If it is the case that this is not automatically propagated

That is indeed the case. My interpretation of the reasoning behind this is that ACL is treated similarly to the "regular" configuration (redis.conf) directives. These are also not propagated automatically in a cluster deployment.

  1. ...

I, for one, would definitely recommend this practice.

  1. ...

No. Maybe. Anything's possible, this really depends on the collective's feedback and need.
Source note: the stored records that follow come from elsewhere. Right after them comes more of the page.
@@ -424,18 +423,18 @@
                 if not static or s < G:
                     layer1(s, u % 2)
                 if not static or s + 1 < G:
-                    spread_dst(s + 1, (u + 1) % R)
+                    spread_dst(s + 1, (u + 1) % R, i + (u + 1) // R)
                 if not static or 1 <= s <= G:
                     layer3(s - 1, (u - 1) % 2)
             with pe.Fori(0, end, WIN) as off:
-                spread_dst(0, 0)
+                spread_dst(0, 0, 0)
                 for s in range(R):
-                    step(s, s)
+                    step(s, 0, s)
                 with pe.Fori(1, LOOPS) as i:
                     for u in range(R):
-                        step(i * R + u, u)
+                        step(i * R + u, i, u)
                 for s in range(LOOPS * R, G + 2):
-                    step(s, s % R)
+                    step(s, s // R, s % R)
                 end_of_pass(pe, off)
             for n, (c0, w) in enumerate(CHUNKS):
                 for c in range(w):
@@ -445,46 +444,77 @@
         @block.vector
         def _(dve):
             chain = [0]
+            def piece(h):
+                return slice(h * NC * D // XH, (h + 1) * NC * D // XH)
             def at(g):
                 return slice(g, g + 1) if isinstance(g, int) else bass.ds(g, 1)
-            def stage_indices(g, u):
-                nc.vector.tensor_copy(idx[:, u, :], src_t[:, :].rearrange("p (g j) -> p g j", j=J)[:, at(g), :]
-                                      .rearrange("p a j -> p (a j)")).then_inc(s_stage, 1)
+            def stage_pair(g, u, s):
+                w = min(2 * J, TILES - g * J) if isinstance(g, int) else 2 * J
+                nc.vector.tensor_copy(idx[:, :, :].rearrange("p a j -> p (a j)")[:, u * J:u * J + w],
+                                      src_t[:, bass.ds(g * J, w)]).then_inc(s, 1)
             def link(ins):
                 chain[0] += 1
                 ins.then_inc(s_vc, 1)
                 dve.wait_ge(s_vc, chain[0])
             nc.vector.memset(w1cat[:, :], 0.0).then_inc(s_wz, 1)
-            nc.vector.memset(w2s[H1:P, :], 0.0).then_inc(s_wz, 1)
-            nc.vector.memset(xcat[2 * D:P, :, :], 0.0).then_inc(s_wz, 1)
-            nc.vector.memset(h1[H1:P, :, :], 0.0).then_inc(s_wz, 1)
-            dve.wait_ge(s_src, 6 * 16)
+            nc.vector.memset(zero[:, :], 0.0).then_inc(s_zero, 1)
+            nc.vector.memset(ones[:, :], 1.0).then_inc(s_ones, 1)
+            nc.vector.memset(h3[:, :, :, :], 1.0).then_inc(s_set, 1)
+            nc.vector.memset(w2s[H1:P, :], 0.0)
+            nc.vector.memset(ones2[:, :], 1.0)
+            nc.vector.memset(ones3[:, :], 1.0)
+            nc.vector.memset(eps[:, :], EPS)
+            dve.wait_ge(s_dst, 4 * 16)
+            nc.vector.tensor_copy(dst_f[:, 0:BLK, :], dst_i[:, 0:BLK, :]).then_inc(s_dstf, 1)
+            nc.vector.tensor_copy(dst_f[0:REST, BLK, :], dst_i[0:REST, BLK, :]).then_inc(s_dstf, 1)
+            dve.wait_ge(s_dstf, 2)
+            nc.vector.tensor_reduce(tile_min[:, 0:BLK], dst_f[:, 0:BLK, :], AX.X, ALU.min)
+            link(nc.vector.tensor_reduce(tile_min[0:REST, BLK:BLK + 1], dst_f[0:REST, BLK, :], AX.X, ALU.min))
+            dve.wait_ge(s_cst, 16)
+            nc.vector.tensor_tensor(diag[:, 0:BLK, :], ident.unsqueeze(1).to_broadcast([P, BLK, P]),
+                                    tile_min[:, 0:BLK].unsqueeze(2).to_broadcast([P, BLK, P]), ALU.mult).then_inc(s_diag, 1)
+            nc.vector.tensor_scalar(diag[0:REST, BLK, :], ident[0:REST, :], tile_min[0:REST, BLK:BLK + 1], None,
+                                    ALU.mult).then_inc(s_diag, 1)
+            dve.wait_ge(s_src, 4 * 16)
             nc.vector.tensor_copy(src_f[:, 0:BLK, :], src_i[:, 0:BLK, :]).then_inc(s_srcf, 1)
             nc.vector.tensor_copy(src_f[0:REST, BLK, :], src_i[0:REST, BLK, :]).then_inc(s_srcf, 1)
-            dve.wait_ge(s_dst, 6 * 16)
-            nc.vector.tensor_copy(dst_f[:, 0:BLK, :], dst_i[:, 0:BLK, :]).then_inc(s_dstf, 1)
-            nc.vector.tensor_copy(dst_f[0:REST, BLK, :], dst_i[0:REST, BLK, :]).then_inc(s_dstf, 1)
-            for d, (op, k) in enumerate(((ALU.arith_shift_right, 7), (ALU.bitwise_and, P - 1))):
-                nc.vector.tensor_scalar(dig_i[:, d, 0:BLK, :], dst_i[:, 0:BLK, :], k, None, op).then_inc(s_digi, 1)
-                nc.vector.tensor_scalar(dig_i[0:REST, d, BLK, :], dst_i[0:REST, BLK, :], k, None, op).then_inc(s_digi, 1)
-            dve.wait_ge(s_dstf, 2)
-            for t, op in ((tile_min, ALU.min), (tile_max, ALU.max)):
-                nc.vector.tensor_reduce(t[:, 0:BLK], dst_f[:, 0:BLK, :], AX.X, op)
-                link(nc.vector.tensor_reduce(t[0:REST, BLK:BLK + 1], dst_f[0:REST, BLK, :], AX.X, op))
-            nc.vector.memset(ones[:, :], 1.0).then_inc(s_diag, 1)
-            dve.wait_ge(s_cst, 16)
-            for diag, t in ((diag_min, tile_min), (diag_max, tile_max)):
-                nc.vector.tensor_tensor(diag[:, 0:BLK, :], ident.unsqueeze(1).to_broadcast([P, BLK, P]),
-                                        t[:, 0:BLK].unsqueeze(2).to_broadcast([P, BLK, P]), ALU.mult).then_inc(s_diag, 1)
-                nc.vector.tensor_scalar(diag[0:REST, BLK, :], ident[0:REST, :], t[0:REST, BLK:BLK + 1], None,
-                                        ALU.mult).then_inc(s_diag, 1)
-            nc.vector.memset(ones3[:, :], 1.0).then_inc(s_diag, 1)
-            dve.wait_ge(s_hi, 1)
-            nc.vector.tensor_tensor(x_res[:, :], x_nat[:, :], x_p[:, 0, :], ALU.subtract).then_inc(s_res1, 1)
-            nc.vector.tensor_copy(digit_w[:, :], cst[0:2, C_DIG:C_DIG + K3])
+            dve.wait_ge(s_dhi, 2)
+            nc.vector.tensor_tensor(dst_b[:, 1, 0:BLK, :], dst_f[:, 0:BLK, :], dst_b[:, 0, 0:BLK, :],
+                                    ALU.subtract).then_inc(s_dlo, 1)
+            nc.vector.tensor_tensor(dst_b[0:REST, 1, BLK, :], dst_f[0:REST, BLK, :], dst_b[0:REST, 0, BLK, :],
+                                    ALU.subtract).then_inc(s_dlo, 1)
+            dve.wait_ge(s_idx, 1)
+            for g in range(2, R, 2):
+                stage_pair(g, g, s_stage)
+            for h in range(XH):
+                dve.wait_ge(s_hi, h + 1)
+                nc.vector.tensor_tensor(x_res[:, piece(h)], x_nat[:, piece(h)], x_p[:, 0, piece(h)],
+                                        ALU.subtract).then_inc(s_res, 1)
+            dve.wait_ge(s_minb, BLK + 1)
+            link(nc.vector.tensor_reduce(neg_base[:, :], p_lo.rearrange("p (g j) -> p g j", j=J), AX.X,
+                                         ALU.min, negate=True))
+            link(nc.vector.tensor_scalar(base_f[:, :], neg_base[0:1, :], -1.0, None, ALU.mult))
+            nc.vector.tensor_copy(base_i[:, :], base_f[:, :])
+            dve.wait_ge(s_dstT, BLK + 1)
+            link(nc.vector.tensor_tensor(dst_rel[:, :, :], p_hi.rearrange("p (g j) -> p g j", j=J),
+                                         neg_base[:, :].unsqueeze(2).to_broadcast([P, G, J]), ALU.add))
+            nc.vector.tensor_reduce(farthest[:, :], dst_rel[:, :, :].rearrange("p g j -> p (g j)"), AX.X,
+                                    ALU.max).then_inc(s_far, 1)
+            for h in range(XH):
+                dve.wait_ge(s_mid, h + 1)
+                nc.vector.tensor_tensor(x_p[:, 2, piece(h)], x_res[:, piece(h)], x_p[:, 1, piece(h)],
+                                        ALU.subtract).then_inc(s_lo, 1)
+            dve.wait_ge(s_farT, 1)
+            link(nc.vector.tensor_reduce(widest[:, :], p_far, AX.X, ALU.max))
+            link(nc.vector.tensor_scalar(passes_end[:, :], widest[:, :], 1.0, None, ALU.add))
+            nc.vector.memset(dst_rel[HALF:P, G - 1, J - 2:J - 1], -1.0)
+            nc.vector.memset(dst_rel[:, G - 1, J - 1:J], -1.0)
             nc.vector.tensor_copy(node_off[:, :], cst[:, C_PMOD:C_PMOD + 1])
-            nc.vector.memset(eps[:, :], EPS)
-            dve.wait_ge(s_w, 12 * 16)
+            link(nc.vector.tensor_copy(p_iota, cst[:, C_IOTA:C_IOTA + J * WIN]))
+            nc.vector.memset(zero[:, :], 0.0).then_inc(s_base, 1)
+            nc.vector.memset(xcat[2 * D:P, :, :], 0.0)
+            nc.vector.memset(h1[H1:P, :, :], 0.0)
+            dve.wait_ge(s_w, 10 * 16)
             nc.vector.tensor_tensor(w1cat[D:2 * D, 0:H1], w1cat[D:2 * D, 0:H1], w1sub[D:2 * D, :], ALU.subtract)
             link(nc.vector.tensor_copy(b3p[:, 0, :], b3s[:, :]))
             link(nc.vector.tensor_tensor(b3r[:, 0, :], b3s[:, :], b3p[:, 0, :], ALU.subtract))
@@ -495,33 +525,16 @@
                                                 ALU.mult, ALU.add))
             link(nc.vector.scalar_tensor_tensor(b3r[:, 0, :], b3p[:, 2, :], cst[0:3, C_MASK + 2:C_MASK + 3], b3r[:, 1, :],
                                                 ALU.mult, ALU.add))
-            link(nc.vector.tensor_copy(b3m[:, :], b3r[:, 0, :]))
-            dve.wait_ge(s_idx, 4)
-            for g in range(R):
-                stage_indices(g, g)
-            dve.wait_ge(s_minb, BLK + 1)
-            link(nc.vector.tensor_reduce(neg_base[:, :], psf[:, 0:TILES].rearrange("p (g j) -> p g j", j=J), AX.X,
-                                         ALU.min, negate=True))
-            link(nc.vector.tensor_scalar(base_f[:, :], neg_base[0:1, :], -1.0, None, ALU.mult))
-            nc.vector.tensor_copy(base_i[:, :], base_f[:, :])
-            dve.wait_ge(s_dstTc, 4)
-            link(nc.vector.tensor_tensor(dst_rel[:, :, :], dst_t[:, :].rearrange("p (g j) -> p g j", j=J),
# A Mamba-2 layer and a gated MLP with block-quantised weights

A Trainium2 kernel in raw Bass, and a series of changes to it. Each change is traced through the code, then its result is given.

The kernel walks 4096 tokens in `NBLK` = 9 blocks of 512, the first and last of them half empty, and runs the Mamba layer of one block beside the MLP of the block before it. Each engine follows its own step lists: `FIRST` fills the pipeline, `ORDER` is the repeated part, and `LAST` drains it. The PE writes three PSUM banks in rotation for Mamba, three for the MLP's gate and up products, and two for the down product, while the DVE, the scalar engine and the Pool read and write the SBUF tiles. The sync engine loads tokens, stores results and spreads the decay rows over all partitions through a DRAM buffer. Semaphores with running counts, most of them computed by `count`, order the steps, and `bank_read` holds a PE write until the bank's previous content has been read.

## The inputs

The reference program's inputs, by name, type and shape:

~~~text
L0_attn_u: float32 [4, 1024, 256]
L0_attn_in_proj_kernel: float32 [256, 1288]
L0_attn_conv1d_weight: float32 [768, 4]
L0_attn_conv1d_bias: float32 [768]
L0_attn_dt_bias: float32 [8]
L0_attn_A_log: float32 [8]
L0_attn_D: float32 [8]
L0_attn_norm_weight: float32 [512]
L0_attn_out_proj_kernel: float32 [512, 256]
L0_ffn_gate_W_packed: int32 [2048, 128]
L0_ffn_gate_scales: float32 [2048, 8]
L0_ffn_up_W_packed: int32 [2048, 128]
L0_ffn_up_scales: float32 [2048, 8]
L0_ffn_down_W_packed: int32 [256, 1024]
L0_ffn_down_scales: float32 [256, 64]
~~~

That said, I think that the above "best" practice is dead simple and flexible enough. It is just another copy file command in the provisioning script for the node, and/or a rolling ACL LOAD to the cluster's nodes to apply it. The current approach even allows you to relatively easily make a heterogeneous cluster, e.g. restricted users for certain replicas, whereas achieving the same with centralized management would be a harder task.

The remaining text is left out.